China’s harsh treatment of Australia — at a moment when the latter faces its worst economic conditions since the Great Depression — further serves Beijing’s aims by demonstrating its global power and heightening European concerns, thus preemptively shutting many European mouths from criticizing the CCP.

Australian Prime Minister Scott Morrison antagonized Beijing | Rohan Thomson/Getty Images

The fact that China, itself a trade surplus country, is willing to use punitive trade actions as a first-resort response should indeed alarm Beijing’s European partners. It should also prompt them to prepare punitive economic policies, such as tariffs on Chinese goods that recipient states can easily find elsewhere.
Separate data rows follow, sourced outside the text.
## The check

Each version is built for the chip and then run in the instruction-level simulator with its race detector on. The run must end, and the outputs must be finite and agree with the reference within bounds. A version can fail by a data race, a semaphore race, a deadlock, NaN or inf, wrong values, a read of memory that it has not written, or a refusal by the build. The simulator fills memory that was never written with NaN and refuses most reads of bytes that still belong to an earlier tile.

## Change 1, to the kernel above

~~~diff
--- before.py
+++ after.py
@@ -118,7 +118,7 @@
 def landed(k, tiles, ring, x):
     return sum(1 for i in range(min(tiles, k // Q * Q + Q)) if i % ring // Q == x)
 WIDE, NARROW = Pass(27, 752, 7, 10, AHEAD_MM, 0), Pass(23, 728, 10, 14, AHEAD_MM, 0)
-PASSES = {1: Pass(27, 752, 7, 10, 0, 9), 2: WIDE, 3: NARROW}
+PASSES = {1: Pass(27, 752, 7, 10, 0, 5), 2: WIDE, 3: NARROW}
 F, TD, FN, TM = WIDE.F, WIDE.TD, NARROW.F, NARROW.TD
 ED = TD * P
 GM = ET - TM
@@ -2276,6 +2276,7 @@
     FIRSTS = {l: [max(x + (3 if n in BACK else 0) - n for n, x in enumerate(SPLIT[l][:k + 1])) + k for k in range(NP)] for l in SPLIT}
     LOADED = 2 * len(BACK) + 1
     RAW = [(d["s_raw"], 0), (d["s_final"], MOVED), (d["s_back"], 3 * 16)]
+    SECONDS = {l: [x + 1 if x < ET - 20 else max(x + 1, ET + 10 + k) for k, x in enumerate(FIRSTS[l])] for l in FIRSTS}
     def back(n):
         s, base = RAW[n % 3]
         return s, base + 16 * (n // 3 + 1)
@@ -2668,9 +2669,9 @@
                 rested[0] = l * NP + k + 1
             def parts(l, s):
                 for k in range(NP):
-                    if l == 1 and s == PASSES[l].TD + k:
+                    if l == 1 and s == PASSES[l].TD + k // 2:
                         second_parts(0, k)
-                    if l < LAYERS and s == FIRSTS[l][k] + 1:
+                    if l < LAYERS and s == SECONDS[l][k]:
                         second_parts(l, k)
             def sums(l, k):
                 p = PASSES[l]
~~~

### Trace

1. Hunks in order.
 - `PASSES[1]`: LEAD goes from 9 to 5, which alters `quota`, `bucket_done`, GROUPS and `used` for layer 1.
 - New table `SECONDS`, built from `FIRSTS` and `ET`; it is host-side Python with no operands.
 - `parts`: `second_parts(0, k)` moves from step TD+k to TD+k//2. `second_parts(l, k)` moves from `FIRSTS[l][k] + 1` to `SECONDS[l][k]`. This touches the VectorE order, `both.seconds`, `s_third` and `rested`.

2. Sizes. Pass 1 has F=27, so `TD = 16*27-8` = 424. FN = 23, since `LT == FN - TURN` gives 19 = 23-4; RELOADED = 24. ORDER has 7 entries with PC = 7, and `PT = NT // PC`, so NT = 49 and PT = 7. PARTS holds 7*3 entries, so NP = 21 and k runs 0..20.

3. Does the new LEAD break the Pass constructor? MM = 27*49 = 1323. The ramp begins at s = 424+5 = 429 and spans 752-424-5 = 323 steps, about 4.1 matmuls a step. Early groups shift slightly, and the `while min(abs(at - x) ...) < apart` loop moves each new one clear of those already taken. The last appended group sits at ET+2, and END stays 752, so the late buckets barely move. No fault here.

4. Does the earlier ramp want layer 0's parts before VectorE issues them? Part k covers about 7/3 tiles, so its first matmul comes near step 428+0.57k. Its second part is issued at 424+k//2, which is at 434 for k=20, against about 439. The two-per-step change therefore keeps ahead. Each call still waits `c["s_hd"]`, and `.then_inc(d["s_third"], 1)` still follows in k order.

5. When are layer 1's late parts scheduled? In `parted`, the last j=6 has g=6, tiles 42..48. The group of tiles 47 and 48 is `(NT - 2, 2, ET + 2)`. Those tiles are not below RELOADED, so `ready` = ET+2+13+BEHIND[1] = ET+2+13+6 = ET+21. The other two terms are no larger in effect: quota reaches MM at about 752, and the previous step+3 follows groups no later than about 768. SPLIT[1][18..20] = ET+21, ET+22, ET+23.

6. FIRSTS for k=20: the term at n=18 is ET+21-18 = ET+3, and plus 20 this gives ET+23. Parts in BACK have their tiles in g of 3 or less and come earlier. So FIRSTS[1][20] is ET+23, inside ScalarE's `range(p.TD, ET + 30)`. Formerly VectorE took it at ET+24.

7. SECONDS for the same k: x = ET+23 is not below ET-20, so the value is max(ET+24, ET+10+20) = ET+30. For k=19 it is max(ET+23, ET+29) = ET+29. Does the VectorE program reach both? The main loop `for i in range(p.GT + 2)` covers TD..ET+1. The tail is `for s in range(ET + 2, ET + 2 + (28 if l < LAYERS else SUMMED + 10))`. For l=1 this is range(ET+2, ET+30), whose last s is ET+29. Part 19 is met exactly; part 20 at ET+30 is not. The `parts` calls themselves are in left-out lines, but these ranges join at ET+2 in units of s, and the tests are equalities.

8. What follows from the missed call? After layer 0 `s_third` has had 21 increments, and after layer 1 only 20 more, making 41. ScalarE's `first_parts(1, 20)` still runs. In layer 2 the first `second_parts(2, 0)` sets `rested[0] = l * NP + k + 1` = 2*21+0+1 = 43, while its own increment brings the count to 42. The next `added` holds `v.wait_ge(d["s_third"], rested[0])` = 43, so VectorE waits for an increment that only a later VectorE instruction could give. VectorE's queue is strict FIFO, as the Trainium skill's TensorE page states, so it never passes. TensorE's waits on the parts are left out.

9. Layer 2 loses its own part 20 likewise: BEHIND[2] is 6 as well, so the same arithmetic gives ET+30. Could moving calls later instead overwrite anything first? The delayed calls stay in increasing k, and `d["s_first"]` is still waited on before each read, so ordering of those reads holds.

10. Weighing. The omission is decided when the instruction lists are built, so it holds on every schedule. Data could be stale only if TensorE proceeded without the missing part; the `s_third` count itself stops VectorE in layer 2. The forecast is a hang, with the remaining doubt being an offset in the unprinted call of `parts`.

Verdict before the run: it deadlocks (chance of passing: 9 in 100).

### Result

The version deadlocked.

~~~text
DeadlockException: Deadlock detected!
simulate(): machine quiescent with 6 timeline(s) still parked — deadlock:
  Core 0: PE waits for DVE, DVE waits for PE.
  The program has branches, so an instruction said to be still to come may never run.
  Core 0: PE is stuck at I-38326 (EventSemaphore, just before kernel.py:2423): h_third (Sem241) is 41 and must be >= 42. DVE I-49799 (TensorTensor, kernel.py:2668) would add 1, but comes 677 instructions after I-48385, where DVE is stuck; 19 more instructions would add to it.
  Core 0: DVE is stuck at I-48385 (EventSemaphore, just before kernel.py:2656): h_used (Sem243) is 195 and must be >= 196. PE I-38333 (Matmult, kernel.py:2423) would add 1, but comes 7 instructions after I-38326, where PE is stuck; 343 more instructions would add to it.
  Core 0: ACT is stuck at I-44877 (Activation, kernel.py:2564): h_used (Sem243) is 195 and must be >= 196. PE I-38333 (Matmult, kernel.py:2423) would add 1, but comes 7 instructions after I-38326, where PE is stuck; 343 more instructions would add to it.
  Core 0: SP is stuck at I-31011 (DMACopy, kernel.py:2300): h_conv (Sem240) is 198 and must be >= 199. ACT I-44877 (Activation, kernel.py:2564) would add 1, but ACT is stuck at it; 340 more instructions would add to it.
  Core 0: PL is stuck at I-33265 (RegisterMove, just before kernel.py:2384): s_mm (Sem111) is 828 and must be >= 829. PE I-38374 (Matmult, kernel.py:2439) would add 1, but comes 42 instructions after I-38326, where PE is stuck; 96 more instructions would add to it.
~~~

This could have a substantial impact, given that annual Chinese exports to Germany are worth around $110 billion, for instance.

Such a response, however, requires European leaders to wake up from their dream of liberal internationalism, recognize the reality of Chinese authoritarianism and reevaluate their countries’ relationships with a great power whose illiberal ruling regime demands complicity. Trade with China is deeply intertwined with the CCP’s construction of an illiberal Sino-centric world order. Europe can no longer pretend otherwise.

Europe’s leaders would be wise to pursue careful decoupling or at least preemptively prepare retaliatory steps — lest they find themselves coerced into the Beijing’s illiberal global order or reduced to gum on the sole of the CCP’s shoe.